Friday, June 06, 2014

climb every mountain

From a very selfish standpoint, the collapse of European empires and the subsequent pancaking of European communism have been a boon to my travels. 

During the past week, I have added a new country to my “been there” list almost every day.  Malta.  Albania.  Croatia.  Bosnia.  And, yesterday, Montenegro.

The Balkan nations have taken to the free market system with a passion.  Most of the ports where we docked sell one product: picturesque charm for tourists.  The settings, of course, sell themselves.  The Adriatic is a perfect combination of mountains meeting the sea.  Gray stone.  Green mountains.  Blue sea.

I like stopping by real estate offices in new towns.  It is obvious that most people who buy here are either Russian oligarchs -- and there are quite a few -- or wealthy northern Europeans.  Modest houses anywhere near the sea seem to regularly list at 700,000 Euros.  The only exception was Bosnia -- for good reason.

Most of the cruise tourists were content to sit under umbrellas in reconstructed town squares while enjoying mediocre local fare served at 11 Euros or so.  This is not a place for poor pensioners to set up shop.

I have now had my fill of the restored port towns with their city walls and rather ordinary churches.  And Kotor, Montenegro falls into that category.  It shares the same history of cities in the region.  Greek.  Venetian.  Ottoman.  Austro-Hungarian.  You can find them all here.

So, I did a quick circuit of the bell tower, the cathedral, the church with both Roman Catholic and Orthodox altars, a series of rather-underwhelming big houses.  But that is not what I had in mind for my day.

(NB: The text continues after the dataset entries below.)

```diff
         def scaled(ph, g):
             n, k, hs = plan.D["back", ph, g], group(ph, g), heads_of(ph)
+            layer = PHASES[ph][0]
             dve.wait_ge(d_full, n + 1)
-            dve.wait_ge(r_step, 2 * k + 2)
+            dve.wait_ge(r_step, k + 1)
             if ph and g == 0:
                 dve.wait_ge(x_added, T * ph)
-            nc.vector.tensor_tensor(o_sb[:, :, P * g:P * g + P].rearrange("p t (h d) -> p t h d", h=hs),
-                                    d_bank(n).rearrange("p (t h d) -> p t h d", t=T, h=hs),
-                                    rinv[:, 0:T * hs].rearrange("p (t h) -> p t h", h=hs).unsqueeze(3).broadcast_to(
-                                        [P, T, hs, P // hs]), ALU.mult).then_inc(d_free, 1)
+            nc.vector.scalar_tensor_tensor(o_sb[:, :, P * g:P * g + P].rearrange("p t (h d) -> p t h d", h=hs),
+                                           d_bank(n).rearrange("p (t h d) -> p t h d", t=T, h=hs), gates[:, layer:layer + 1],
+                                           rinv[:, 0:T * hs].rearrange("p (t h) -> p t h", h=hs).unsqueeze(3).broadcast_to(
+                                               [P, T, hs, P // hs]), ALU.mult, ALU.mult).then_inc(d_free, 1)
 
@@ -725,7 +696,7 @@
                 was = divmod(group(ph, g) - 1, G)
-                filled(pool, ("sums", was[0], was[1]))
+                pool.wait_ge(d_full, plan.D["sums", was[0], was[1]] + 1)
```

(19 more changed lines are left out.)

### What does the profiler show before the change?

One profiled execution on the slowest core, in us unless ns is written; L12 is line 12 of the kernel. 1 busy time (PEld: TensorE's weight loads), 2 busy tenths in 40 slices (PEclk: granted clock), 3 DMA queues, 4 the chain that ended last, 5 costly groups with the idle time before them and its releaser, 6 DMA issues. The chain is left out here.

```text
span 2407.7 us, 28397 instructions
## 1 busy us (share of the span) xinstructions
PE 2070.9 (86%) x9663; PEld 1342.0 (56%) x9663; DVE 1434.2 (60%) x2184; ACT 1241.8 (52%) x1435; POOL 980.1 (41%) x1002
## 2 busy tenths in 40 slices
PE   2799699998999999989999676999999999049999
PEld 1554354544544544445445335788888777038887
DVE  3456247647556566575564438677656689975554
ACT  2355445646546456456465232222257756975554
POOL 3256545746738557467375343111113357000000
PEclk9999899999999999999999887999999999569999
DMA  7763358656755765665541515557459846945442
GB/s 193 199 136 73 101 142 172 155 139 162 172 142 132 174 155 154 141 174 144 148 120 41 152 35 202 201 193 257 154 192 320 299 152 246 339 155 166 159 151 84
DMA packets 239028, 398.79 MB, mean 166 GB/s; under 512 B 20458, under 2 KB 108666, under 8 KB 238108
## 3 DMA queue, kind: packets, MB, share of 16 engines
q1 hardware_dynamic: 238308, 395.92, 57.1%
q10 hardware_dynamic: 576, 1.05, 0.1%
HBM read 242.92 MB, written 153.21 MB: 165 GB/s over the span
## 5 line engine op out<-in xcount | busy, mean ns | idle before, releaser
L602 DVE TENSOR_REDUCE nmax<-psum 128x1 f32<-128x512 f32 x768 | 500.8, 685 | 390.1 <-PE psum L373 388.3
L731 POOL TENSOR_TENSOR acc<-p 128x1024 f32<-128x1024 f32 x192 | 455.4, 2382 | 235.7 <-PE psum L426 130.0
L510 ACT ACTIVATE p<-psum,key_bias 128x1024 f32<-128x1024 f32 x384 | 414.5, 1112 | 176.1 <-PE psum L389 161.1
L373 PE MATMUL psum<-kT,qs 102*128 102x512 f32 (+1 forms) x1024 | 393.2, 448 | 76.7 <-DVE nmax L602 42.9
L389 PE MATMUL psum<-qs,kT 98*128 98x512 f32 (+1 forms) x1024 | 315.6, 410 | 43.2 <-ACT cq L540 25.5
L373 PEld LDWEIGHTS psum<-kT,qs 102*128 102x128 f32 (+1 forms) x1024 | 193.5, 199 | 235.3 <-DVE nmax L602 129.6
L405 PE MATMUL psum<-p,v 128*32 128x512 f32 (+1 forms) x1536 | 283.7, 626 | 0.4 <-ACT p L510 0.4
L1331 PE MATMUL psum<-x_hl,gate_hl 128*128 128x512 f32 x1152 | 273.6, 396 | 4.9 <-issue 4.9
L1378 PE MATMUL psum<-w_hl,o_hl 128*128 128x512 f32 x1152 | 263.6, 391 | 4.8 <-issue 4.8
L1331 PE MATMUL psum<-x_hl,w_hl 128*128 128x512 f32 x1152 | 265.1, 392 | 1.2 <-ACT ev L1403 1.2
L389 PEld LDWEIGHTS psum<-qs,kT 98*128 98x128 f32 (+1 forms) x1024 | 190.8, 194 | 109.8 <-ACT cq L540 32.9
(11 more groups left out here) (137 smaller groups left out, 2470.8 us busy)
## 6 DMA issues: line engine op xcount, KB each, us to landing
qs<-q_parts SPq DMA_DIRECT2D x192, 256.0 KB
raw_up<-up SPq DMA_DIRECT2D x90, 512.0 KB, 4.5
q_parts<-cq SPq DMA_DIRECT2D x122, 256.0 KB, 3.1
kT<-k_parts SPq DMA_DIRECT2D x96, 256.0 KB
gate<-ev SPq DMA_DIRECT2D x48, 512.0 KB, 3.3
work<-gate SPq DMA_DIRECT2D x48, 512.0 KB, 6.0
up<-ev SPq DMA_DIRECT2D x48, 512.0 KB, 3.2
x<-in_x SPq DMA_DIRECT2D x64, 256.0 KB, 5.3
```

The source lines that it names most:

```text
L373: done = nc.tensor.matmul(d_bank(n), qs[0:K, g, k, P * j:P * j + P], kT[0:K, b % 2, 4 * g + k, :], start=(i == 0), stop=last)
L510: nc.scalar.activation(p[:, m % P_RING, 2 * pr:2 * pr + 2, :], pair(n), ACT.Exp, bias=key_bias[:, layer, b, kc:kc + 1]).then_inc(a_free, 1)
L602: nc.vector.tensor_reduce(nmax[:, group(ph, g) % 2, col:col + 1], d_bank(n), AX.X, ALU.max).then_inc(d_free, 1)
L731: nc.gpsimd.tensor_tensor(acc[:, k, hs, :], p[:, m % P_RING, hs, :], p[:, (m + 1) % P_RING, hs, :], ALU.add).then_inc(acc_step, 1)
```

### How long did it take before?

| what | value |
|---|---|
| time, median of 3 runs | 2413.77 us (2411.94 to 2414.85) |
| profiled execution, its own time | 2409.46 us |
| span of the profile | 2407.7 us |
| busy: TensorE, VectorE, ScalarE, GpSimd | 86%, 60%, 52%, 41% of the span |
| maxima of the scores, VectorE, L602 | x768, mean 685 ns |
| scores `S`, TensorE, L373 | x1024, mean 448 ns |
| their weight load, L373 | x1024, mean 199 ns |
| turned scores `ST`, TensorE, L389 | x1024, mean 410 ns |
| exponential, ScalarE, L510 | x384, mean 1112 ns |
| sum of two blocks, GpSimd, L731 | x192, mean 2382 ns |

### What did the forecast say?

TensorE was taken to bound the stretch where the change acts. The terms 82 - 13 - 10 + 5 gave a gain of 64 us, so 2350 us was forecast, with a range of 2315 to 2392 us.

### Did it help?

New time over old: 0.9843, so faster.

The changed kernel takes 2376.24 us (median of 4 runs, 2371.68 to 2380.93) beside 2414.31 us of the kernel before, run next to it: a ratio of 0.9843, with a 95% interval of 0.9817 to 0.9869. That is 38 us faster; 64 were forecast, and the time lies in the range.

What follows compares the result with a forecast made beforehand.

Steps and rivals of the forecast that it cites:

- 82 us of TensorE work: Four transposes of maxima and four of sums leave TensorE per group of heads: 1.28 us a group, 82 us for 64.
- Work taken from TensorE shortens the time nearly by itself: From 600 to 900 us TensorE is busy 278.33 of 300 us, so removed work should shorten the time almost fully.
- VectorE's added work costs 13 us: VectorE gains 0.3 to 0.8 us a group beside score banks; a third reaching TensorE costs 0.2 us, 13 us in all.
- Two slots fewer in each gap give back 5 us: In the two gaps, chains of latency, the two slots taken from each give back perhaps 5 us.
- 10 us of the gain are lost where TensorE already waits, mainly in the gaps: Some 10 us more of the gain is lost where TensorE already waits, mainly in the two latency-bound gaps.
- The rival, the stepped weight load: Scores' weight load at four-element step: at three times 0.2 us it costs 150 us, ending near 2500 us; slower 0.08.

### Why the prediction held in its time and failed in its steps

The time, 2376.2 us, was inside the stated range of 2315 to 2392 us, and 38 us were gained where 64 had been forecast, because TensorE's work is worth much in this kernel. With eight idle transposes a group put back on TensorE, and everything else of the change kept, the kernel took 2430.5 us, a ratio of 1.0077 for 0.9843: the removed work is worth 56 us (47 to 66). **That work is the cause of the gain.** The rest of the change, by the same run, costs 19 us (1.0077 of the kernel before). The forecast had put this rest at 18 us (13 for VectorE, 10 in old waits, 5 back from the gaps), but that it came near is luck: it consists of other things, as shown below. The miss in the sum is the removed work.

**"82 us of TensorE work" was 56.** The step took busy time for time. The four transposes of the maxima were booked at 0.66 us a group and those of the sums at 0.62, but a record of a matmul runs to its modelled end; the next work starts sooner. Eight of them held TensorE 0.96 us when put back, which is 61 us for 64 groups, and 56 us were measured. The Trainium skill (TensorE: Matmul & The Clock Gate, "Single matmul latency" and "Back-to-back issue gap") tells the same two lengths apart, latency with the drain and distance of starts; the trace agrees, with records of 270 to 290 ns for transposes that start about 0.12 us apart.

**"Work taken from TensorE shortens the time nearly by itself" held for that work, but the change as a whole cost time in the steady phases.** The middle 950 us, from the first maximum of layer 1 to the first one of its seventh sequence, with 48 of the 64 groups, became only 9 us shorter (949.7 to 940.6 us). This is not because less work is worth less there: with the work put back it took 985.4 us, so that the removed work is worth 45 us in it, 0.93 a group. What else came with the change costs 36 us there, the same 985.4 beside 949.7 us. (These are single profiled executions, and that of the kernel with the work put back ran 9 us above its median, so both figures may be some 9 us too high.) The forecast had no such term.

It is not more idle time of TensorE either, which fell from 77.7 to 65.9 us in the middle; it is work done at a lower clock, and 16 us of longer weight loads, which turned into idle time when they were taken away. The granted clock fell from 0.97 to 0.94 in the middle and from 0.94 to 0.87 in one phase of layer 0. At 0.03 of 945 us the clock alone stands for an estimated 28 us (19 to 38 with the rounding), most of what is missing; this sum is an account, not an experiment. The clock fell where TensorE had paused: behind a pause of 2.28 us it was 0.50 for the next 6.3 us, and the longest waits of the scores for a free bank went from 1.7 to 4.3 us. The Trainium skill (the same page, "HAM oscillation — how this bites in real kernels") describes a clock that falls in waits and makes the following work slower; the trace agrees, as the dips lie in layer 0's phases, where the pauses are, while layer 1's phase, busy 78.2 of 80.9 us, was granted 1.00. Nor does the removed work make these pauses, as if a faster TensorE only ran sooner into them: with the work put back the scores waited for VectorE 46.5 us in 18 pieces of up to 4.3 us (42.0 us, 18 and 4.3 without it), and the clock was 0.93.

Like many of the medieval cities in this region, Kotor has city walls to repel pirates and other unsavory invaders.  But it also has a long set of walls that climb the face of the mountain in back of the city.  And, at the top of that mountain, there is a fort.

To get there, all you need to do is to climb over one thousand very steep steps.  And it is open to anyone who is willing to part with 3 Euros and lots of sweat.

So, climb I did.  The day was not very hot.  Maybe in the upper 70s.  But, I must confess, the climb was a lot of work.  Even the well-toned ship dancers found it to be strenuous.

What made it bearable was the view -- and the general lack of tourists.  Kotor sits at the end of a long inlet of the Adriatic.  The mountains on both sides give it the appearance of a fjord.  A fjord with visitor-friendly weather.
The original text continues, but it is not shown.